Think Like God

Psalm 1:
1 Happy are those who don't listen to the wicked,
who don't go where sinners go,
who don't do what evil people do.
2 They love the LORD'S teachings,
and they think about those teachings day and night.
3 They are strong, like a tree planted by a river.
The tree produces fruit in season, and its leaves don't die.
Everything they do will succeed.
Philippians 4:   (the Apostle Paul wrote)
6 Do not worry about anything,
but pray and ask God for everything you need,
always giving thanks.
7 And God's peace,
which is so great we cannot understand it,
will keep your hearts and minds in Christ Jesus.
(New Century Bible)

Both the Psalmist and the Apostle Paul are giving us complementary instructions on thinking like God.
The Psalmist instructs me
  to cultivate a love for the Lord's teachings
  to set my mind to think about God's teachings day and night.

The Apostle Paul tackles the matter of worry, which is a habit we learn early in life. The habit of worry is one of the main things that prevents us from thinking like God, as set out for us in Psalm 1, verse 2.
Worry can so dominate our mind that it takes the place of loving the Lord's teachings and thinking constantly about them.

So the Apostle gives us steps in turning around our thinking:
replace worrying by talking to God about the matters that concern you deeply
replace worrying by giving thanks to God for answering your prayers
replace worrying by opening your heart to accept the peace of God
replace worrying by concentrating on letting the Lord Jesus hold your heart and mind safe in Himself.

These instructions may be easy to write down and to read today, but they take quite a bit of effort if we are to conquer worry and begin thinking like God.

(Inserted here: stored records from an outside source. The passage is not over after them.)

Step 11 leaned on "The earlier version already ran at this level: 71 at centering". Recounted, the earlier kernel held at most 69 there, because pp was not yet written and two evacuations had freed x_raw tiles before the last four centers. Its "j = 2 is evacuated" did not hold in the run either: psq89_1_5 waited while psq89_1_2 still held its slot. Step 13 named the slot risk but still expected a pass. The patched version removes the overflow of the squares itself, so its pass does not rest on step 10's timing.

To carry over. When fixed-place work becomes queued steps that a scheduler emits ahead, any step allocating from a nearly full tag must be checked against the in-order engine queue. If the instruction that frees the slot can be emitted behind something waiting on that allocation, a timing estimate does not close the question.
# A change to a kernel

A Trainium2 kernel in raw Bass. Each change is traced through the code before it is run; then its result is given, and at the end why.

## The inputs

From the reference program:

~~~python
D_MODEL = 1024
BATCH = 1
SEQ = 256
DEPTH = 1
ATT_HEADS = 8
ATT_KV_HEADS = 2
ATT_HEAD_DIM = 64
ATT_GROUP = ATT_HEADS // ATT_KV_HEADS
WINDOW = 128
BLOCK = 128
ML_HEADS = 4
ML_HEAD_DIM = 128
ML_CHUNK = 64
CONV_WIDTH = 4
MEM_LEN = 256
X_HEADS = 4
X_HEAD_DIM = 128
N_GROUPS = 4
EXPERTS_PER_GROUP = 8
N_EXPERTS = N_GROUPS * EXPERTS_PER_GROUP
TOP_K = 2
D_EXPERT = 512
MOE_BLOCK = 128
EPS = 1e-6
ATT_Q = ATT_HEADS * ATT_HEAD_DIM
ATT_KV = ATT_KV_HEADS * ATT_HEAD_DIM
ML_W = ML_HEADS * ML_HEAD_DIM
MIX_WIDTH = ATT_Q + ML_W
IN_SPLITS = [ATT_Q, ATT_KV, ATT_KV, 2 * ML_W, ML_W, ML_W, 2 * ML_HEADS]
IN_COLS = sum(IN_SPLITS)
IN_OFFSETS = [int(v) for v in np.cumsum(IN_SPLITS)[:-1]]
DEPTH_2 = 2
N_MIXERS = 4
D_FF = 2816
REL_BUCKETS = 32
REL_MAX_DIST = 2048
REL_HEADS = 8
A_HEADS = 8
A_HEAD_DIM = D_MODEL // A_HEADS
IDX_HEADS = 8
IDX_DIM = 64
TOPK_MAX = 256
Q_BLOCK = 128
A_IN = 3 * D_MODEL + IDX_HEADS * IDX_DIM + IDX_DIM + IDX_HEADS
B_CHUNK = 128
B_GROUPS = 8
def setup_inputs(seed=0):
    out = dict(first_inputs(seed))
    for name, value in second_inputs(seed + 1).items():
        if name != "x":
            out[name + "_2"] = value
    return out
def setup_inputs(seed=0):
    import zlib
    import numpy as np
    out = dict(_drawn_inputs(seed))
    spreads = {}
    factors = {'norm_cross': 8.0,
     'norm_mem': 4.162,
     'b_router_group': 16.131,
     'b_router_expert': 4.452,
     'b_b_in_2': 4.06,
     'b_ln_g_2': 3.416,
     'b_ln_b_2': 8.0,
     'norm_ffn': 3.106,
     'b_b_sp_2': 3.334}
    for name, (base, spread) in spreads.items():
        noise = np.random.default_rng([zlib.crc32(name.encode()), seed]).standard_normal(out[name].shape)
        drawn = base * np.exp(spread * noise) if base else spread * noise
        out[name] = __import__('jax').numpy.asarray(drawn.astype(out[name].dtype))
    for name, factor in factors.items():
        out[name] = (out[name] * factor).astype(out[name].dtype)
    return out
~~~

Corrie Ten Boom - whose story is told in the book "The Hiding Place" - who God called to be an evangelist of forgiveness after 1945, says this about worry:
Worry does not empty tomorrow of its sorrow, it empties today of its strength.
It does not enable us to escape evil. It makes us unfit to face evil when it comes.
It is the interest you pay on trouble, before it comes.
~ Corrie ten Boom


Corrie and her father and sister were quiet watch-makers in Holland before the second world war.
As Christians, they decided that they would help Jews who were trying to escape from the Nazis.
This was a risky and scary thing to do because it was against the law. This was a situation that no doubt put their lives and freedom in great danger. They trusted God and persisted, but someone told the Nazis what they were doing and they were arrested.

For helping the Jews, the Nazis put them in concentration camp where Corrie's father and sister died. He father was a godly man in his eighties. How had he ever harmed anyone in his life?
Bitterness threatened to overtake Corrie, but God called her to forgive and she was released from prison at the age of 54, just before all women her age in the prison were gassed to death.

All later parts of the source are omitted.